One advantage I've had as a Mac user in Windows-centric organizations is that IT didn't know how to mess with my computer, keeping me much more productive. Best example was Y2K remediation where I worked back in 1999. IT budgeted an hour to do each Windows machine. No one in my department was done in less than 2 hours and the worse case was the guy who was down for 3 days. For the Macs, IT budgeted 1/2 hour, most Mac users did it themselves in 10-15 minutes, and most of those changes actually were making sure -Microsoft Office- was up-to-date.

As always, Your Mileage May Vary.

If you look at Windows NT and beyond, it was all about removing capabilities from untrusted users, and placing them in the hands of IT staff/CIOs. That was a huge success for Microsoft, CIOs -control the budget- and decide what gets purchased. So they stuck with what empowered them, regardless of whether this was good for the user community, and whether the Microsoft monoculture created more problems -and more costs- than it solved. (After all, the measure of 'power' in many organizations is the size of the budget and staff, growing the CIO budget and hiring more IT workers equated to more CIO power.

So now, with the growth of non-PCs (phones, tablets, even IoT) in companies, Microsoft once again plays to (you could say 'panders to') the CIO and ability to control the device.

This could be quite a battle, with Apple/IBM (and presumably Google/Android soon) providing business services to the user community, versus Microsoft providing control (and familiarity) to the CIO community.

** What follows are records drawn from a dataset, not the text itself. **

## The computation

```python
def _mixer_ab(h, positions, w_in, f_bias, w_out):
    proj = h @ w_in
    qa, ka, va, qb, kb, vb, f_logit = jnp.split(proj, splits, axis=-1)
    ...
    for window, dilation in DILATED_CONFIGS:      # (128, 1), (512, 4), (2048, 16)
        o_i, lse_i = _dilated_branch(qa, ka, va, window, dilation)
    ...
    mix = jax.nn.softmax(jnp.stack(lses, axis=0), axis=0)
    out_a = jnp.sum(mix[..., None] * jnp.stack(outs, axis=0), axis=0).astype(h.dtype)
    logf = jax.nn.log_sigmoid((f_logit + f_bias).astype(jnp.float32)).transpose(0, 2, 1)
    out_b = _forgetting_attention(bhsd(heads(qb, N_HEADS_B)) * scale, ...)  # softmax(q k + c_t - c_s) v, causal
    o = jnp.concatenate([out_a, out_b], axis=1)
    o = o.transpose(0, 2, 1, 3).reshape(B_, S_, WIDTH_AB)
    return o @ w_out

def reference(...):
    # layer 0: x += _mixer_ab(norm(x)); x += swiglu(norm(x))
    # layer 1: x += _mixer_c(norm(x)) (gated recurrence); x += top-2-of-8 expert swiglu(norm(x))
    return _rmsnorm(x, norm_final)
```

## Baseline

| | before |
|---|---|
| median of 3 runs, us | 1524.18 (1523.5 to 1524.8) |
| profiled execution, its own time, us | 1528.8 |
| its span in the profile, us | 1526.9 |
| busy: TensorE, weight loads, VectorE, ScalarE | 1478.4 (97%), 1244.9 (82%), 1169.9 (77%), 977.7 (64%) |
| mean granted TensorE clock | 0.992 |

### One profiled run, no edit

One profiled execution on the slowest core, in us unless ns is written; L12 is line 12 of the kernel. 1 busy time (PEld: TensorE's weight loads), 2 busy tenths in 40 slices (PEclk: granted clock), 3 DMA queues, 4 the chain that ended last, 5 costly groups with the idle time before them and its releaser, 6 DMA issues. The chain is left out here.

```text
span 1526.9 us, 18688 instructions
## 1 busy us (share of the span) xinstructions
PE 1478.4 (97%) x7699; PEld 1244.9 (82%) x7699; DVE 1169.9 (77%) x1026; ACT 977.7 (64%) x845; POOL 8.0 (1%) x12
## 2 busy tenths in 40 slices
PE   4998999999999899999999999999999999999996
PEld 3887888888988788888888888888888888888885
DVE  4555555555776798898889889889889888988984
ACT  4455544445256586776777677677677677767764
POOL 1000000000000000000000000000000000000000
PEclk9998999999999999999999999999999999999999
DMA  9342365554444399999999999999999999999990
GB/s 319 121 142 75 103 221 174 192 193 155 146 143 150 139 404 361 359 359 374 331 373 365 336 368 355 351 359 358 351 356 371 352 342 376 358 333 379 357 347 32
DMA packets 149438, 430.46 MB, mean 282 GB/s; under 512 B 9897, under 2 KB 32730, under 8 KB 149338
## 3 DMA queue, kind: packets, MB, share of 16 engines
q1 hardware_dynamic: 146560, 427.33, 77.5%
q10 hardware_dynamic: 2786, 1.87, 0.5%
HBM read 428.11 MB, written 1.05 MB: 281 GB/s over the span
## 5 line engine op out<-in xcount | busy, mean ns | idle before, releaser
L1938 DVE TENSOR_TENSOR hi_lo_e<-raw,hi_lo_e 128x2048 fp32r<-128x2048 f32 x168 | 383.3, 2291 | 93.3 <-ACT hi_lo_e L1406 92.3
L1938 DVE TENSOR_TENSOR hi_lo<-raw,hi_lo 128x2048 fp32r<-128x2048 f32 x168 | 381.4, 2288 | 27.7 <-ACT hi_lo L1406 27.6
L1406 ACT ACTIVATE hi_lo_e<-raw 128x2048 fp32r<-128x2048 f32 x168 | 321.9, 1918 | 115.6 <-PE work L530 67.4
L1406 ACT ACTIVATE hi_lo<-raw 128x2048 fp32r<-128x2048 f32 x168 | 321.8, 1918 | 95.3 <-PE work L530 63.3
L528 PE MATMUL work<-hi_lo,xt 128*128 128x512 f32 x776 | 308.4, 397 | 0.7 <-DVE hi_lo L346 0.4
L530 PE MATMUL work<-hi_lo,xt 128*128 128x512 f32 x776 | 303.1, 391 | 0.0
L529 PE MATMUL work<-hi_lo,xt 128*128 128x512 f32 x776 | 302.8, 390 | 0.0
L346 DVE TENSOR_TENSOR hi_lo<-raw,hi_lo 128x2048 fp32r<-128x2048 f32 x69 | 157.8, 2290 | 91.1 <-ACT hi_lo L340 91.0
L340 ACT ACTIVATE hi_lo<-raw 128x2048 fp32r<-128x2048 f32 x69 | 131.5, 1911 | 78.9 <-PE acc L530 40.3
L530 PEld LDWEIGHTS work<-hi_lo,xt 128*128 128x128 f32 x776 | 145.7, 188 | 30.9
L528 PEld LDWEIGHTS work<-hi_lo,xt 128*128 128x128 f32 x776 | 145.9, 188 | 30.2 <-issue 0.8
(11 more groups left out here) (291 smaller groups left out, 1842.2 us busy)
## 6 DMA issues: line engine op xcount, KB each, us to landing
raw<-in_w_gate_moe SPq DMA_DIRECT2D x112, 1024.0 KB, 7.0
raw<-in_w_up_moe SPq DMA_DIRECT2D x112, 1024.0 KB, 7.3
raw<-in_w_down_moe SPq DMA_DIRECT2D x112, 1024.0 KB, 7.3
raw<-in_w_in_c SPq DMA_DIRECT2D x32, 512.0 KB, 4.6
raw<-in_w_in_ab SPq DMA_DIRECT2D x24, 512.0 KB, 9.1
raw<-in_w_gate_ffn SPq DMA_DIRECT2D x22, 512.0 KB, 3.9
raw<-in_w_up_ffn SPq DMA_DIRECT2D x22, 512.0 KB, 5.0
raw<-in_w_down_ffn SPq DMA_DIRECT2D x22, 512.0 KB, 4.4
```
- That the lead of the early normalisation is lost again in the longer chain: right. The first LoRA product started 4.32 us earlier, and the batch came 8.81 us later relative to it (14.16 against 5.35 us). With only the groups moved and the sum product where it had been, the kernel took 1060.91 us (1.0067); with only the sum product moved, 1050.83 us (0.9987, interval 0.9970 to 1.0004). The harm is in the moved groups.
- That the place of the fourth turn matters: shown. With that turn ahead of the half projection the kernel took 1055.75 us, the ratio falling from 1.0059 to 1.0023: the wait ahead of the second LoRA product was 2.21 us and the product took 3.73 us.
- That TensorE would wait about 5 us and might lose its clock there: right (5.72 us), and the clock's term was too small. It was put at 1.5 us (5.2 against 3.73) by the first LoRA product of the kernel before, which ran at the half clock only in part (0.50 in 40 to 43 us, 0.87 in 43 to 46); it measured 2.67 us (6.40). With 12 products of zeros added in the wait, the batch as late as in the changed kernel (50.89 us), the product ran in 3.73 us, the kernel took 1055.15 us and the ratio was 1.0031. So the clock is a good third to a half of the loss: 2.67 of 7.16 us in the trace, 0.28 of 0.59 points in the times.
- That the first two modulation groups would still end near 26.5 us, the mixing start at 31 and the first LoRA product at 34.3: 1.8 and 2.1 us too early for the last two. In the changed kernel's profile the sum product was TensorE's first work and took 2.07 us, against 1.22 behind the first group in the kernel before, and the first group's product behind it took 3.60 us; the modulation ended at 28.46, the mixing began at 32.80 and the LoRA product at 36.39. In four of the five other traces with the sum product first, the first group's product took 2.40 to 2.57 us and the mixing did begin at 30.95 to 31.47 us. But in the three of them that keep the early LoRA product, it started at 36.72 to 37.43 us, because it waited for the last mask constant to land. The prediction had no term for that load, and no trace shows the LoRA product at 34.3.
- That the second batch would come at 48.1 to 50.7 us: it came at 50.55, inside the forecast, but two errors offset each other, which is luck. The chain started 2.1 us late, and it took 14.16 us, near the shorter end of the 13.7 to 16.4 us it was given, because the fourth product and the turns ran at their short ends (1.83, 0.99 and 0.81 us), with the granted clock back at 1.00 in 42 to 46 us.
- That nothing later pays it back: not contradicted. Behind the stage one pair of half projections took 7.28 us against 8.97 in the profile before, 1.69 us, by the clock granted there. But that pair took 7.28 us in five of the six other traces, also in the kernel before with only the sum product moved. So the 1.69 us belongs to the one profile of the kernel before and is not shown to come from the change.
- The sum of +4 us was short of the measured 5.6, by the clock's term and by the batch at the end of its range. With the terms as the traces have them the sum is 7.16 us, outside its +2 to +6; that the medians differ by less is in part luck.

There's a difference, though, between a preference for COTS with vendor support, and a mandate for a specific COTS product. An Open Source product without anyone providing maintenance is a risk. An Open Source product where you can -compete- for maintenance is a real benefit. A COTS product where you pay whatever the vendor charges for maintenance is at least a predictable life-cycle cost, but that vendor has you by the short-hairs. I've seen products where the sustainment contract was a lot more than the purchase/license price, and there was nothing you could do about it.